The US Math Olympiad Team

The Olympiad has now wound up.   You can download the six challenge problems here; just choose a language from the 2013 box.

Each problem is worth 7 points.  The number of participants who got 0, 1, 2, . . .,7 points on each of the six problems is histogrammed here.  As you can see, the order of difficulty, hardest to easiest, was problems number 6, 3, 5, 2, 1, 4.

Country rankings here.  Top ten:  China, S. Korea, U.S.A., Russia, N. Korea, Singapore, Vietnam, Taiwan, U.K., Iran. 

Individual rankings here.  Best performances—41 out of the 42 possible points (7 points for each of 6 questions, remember)—were by Yutao Liu of China and Eunsoo Jee of S. Korea.  You can insert your own Asian-mother joke here:  “What happened to the missing point? . . .”

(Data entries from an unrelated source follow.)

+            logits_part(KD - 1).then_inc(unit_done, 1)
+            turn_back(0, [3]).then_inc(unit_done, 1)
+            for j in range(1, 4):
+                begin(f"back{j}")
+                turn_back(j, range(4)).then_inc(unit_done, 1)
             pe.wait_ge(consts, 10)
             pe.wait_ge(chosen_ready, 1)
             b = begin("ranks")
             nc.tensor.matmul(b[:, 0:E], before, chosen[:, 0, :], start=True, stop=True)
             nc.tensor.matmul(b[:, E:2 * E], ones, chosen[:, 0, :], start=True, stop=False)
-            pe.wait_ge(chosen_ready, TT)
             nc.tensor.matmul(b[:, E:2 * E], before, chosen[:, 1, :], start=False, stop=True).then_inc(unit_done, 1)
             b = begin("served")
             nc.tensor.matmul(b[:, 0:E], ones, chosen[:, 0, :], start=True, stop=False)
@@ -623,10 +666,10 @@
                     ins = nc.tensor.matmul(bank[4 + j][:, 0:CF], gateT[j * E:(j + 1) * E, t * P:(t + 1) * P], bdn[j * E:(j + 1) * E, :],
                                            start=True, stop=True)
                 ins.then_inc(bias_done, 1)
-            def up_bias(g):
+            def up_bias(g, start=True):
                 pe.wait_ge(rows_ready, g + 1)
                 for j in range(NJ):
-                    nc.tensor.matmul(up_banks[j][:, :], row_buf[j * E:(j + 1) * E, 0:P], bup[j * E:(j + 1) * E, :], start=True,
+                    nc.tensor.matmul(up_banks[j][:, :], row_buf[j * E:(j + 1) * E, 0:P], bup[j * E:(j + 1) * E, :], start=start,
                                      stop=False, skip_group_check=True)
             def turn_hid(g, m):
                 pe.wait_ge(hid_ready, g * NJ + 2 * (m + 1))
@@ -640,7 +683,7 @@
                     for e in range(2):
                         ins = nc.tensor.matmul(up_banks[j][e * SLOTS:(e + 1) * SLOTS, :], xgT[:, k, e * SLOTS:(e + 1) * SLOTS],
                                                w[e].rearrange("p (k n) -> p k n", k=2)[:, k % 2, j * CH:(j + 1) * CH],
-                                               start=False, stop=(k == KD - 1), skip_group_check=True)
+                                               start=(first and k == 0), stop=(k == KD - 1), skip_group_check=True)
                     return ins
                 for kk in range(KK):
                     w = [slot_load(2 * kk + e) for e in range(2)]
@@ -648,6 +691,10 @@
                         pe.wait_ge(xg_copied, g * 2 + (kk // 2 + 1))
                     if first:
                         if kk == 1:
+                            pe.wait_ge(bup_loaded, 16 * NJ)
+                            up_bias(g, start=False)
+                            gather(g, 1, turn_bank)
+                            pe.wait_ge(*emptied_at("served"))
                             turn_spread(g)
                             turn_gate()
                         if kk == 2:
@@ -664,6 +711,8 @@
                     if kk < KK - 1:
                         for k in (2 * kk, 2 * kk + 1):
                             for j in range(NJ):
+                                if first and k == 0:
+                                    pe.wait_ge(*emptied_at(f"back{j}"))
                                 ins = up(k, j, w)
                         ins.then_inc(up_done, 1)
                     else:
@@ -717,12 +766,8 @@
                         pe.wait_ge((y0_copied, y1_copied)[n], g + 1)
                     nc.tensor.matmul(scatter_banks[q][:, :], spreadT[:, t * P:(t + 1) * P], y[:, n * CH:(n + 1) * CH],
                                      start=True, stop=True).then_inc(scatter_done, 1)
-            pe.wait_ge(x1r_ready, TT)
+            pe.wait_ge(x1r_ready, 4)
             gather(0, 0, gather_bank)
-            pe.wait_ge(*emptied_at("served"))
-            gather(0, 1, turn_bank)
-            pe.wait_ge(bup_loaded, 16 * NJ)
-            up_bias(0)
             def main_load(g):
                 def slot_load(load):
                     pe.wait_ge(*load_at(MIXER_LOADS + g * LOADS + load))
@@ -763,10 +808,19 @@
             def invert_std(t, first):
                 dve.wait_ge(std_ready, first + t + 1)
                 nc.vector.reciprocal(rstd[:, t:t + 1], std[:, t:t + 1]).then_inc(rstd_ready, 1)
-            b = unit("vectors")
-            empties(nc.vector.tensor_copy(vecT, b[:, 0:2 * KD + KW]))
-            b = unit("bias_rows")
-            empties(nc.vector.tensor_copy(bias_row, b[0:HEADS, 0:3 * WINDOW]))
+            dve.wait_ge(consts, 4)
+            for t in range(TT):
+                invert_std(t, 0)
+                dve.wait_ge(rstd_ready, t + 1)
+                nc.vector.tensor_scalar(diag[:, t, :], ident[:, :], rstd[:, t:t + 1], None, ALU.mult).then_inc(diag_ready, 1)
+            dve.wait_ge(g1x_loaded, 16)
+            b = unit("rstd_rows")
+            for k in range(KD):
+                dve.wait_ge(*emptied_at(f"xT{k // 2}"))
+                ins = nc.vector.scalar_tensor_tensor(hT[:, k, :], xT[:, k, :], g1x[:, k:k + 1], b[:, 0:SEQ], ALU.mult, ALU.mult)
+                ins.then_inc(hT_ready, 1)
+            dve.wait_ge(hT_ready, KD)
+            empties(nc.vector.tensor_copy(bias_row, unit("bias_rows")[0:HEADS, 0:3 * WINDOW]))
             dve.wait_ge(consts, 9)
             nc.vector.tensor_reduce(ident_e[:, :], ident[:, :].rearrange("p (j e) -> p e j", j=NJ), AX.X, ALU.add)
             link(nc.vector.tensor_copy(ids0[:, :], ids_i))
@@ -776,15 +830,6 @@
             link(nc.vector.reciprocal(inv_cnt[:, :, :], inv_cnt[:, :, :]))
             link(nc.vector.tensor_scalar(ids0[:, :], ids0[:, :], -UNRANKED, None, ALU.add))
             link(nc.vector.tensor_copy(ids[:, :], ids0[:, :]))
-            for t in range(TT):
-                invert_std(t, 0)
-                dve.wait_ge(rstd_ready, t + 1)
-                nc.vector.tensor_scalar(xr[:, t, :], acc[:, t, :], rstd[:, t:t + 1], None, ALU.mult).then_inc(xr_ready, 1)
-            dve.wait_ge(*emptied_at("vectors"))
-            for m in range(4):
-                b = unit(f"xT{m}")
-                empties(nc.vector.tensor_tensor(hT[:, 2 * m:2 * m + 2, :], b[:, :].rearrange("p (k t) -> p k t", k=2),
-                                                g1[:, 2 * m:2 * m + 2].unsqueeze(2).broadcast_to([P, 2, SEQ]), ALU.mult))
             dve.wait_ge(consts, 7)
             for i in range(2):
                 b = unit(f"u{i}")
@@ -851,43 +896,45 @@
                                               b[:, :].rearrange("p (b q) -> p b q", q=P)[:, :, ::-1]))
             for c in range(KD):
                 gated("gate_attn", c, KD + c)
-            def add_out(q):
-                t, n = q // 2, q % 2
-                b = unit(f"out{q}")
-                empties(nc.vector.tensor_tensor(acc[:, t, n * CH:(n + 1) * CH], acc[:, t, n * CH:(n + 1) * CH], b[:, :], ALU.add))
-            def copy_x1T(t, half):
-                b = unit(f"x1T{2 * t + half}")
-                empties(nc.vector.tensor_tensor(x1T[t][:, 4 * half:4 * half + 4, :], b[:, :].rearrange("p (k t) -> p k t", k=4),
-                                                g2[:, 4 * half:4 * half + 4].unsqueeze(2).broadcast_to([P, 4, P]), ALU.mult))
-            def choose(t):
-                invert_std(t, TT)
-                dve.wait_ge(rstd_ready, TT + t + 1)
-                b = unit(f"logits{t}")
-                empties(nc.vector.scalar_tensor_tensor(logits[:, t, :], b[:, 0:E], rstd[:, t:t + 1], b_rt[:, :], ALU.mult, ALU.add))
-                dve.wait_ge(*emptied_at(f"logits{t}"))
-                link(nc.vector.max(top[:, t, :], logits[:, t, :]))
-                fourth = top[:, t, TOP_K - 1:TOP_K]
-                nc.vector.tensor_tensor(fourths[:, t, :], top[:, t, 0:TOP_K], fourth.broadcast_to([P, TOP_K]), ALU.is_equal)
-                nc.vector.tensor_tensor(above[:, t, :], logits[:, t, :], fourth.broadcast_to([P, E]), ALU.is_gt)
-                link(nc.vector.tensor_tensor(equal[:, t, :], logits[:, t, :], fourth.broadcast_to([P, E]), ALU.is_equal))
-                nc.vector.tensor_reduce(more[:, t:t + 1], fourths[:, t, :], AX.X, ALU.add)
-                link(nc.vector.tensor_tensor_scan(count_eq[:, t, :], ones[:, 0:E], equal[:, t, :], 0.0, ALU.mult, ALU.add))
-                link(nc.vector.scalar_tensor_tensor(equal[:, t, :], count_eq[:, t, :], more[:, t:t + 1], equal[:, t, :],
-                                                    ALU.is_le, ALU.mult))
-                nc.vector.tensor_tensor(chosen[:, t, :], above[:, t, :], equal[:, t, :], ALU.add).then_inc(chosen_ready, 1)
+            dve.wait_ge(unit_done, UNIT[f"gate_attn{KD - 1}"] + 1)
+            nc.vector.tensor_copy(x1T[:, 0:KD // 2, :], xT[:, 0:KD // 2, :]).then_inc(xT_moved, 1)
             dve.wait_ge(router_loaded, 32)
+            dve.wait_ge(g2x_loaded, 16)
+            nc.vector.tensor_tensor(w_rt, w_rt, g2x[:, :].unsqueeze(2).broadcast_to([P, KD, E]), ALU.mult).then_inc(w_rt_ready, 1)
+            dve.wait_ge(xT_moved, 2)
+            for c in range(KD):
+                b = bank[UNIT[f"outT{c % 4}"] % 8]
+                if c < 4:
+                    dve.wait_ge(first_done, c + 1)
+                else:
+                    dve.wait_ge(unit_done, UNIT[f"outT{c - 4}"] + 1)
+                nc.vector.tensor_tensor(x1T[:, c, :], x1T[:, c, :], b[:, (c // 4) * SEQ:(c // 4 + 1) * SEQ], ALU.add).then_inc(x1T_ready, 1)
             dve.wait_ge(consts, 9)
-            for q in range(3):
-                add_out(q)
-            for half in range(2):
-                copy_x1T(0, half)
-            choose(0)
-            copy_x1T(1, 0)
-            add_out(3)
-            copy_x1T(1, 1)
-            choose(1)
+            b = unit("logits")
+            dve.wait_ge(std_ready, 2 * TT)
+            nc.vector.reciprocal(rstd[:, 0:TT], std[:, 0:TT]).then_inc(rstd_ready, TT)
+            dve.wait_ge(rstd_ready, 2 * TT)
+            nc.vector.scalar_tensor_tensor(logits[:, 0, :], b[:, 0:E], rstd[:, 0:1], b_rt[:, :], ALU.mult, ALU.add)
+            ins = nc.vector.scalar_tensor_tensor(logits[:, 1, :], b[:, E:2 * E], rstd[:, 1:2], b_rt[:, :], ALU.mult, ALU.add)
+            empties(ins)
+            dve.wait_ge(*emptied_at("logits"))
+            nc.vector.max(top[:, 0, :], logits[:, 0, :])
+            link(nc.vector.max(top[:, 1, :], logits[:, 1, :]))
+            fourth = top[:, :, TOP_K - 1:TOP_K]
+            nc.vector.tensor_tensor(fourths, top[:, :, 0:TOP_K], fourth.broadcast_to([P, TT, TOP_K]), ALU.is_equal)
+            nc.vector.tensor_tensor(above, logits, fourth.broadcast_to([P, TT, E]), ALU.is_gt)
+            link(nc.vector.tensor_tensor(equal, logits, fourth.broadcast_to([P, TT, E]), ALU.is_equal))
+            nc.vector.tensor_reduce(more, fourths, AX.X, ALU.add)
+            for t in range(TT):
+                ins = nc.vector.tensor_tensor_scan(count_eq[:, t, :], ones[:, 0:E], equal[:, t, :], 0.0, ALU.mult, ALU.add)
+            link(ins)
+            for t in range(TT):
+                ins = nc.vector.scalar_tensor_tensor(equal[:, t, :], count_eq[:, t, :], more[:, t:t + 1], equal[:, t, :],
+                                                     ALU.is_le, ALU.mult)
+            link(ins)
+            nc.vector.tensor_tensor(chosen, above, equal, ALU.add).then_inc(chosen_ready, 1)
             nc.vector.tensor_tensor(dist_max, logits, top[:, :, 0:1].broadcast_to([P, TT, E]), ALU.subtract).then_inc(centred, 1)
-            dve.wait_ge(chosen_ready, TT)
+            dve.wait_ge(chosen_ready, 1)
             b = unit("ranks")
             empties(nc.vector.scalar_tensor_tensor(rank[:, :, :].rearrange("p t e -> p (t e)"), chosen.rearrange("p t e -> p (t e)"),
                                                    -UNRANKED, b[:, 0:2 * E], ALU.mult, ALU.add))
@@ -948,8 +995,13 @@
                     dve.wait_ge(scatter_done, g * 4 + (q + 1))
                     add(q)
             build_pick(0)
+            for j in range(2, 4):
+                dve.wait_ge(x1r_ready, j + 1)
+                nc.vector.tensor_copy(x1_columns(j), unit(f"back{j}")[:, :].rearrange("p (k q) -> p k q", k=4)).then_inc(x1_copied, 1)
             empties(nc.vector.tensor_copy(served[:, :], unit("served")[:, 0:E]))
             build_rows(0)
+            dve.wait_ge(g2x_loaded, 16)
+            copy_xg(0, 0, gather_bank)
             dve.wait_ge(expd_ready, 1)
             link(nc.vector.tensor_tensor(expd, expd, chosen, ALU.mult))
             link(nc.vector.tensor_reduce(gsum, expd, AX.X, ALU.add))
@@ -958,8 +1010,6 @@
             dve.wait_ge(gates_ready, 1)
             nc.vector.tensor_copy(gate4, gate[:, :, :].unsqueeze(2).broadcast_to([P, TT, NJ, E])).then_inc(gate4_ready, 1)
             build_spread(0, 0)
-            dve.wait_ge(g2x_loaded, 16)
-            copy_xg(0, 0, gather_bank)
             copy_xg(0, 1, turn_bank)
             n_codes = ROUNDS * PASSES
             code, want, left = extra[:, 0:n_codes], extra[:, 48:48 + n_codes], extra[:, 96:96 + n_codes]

Best performance by a non-East Asian was 38 points by Omri Nisan Solan of Israel.  

Highest-scorers from the U.S.A.:  Mark Sellke, Bobby Shen, and Victor Wang, all with 35 out of 42. 

I notice all three got their 35 points by skipping one question completely—one of the two hardest in every case—and getting perfect scores on the others. 

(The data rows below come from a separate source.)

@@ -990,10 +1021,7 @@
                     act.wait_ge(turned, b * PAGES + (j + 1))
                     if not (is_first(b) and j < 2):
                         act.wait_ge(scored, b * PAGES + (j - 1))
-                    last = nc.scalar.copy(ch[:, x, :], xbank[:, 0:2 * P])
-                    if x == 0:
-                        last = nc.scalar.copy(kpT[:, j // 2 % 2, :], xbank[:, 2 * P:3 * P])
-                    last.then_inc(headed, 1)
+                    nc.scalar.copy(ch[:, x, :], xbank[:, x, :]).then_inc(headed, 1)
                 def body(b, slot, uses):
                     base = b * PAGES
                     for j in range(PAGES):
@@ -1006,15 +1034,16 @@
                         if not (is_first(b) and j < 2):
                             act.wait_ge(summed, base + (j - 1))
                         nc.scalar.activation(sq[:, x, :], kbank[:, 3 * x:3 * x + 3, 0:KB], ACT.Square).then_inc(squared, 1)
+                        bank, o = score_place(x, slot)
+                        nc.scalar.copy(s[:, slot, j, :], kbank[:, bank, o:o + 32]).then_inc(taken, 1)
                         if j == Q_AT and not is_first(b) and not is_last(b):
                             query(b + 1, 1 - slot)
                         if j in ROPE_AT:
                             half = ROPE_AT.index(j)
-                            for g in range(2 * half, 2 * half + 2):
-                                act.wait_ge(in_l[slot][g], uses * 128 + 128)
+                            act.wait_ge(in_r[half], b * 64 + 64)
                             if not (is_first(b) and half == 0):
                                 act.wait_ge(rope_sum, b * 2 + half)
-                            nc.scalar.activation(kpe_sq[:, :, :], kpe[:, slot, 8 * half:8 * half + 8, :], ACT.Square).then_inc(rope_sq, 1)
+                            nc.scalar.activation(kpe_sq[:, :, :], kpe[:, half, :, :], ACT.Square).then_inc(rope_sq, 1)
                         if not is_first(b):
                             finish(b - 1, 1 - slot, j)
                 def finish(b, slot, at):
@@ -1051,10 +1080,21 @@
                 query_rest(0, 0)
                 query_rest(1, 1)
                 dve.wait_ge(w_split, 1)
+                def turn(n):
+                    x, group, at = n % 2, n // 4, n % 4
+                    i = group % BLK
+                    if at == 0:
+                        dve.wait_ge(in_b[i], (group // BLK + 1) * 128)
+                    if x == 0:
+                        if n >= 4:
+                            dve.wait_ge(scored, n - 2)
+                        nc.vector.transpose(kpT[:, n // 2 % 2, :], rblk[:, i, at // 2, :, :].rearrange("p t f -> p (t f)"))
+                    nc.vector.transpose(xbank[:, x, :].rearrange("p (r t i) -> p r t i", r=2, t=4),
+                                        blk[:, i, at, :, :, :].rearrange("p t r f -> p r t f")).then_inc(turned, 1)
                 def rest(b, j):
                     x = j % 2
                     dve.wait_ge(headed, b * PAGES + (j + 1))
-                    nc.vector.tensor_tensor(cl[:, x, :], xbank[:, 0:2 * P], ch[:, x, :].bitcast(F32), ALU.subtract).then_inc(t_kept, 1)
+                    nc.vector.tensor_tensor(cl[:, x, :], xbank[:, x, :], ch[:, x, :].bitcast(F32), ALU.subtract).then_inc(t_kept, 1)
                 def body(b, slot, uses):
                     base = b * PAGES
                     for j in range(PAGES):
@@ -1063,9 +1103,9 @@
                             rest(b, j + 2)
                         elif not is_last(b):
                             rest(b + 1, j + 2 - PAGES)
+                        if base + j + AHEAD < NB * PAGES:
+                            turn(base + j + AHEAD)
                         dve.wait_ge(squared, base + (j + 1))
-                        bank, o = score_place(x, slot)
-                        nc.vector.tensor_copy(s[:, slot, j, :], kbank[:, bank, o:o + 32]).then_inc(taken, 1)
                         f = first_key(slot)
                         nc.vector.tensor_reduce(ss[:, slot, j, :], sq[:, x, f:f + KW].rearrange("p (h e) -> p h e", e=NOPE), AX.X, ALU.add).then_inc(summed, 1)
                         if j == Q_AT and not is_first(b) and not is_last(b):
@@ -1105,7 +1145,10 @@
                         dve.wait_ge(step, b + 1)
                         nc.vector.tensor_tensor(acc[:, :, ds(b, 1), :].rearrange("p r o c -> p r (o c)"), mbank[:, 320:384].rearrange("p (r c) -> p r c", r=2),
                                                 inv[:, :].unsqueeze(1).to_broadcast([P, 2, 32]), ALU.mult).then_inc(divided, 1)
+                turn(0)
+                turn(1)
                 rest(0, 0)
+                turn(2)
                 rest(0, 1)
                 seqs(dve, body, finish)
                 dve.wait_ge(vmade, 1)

This smells like strategy to me:  the team coaches saying: “Scan the six questions, figure which one is the hardest, ignore that one and go gangbusters on the other five.”  Well, it got them gold medals, so all congratulations to them, and to their team-mates, who gathered another gold and two silvers.

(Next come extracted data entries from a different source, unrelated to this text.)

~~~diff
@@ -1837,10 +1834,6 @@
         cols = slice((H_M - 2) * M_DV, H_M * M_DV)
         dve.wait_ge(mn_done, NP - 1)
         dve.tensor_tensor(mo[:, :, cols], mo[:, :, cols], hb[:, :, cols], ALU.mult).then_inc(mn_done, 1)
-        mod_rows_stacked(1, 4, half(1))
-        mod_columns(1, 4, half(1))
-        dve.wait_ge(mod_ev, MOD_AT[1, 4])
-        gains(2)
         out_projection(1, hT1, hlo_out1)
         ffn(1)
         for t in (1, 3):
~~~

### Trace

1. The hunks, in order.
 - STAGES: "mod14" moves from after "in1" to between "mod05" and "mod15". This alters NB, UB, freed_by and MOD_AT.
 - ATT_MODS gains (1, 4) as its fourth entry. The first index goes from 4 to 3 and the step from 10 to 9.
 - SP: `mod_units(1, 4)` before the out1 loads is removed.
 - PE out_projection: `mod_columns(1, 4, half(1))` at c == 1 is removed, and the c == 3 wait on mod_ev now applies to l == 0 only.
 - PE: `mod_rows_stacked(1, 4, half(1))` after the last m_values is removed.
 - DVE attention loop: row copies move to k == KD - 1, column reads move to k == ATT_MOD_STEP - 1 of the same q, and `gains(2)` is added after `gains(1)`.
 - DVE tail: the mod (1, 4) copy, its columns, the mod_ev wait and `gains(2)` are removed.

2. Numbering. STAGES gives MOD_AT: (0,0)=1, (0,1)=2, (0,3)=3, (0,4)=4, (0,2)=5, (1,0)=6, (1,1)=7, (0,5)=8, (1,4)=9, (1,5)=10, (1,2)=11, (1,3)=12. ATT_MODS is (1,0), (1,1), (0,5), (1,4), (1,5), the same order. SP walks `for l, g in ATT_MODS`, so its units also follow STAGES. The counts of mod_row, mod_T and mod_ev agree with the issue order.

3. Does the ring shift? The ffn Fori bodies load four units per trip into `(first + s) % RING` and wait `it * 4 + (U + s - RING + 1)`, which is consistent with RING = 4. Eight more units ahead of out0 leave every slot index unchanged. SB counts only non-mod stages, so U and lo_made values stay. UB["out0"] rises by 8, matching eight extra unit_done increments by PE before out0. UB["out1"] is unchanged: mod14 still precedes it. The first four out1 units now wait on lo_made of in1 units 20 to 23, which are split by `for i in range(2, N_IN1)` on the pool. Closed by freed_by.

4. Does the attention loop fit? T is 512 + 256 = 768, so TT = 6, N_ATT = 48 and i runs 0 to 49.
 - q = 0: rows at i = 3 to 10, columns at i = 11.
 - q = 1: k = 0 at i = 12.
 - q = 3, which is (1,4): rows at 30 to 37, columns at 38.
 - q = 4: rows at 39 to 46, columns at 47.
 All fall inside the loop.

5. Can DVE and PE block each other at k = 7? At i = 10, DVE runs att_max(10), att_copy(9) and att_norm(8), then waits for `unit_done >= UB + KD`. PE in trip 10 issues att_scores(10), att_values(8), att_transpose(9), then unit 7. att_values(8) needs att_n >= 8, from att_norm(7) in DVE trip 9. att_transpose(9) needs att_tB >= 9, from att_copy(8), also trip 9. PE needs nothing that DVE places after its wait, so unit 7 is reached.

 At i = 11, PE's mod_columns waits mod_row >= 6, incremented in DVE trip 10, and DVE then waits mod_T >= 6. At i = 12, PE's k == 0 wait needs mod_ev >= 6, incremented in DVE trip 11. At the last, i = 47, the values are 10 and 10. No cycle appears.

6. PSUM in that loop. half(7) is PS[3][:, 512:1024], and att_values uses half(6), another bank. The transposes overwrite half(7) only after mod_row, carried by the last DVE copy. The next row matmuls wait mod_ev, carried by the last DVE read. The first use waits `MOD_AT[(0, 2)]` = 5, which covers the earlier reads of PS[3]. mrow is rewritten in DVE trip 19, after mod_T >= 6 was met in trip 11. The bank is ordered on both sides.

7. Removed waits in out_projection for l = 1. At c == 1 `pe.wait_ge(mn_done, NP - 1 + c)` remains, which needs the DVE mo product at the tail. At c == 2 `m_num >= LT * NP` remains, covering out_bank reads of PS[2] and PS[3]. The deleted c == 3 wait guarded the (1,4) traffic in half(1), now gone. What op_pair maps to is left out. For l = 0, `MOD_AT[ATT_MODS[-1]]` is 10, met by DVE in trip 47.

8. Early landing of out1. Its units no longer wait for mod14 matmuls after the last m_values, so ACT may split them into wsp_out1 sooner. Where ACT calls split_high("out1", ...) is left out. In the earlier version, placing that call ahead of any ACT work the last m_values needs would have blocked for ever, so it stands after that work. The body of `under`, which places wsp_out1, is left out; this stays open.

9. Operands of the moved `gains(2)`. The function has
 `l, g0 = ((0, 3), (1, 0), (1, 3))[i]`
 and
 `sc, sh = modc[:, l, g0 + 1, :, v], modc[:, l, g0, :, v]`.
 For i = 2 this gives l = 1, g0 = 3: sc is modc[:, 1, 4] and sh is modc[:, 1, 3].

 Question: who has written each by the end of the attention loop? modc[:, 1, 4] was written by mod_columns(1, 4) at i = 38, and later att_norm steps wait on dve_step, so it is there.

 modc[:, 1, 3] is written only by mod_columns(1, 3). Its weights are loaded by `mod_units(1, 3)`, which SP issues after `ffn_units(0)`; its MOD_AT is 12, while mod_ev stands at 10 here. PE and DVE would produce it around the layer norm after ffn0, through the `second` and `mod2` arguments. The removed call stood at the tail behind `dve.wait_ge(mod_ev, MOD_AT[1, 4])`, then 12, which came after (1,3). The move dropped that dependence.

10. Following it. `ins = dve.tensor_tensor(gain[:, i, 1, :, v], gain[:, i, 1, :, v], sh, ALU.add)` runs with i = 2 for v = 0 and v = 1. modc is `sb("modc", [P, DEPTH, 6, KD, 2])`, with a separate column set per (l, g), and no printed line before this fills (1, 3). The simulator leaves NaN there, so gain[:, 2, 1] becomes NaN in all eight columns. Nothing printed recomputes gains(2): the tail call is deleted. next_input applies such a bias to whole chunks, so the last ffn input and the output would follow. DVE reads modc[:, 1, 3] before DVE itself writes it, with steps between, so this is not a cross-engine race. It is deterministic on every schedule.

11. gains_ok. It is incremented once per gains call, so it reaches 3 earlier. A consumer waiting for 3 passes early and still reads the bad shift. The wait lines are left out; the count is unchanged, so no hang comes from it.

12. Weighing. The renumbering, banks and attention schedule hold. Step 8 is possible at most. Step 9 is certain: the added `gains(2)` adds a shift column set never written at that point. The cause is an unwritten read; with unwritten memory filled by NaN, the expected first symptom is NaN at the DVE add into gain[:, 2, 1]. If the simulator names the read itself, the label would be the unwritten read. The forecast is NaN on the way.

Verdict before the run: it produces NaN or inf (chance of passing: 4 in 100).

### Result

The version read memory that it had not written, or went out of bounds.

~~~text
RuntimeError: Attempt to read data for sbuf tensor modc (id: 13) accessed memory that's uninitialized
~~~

The IMO is humbling and a bit depressing for this old math geek.  Back in the 1990s I used to work through the problems on an idle weekend.  I put one of them into Fire From The Sun (it opens chapter 31). 

Well, I just wasted half a day on Problem 1—the second easiest, note.  I’ll tackle the others . . . another time. 

What I say is, they’re making the problems harder every year.  That’s got to be it. 

Note that the IMO contestants get 4½ hours for all six problems, average 45 minutes per problem.  These are really good young mathematicians here.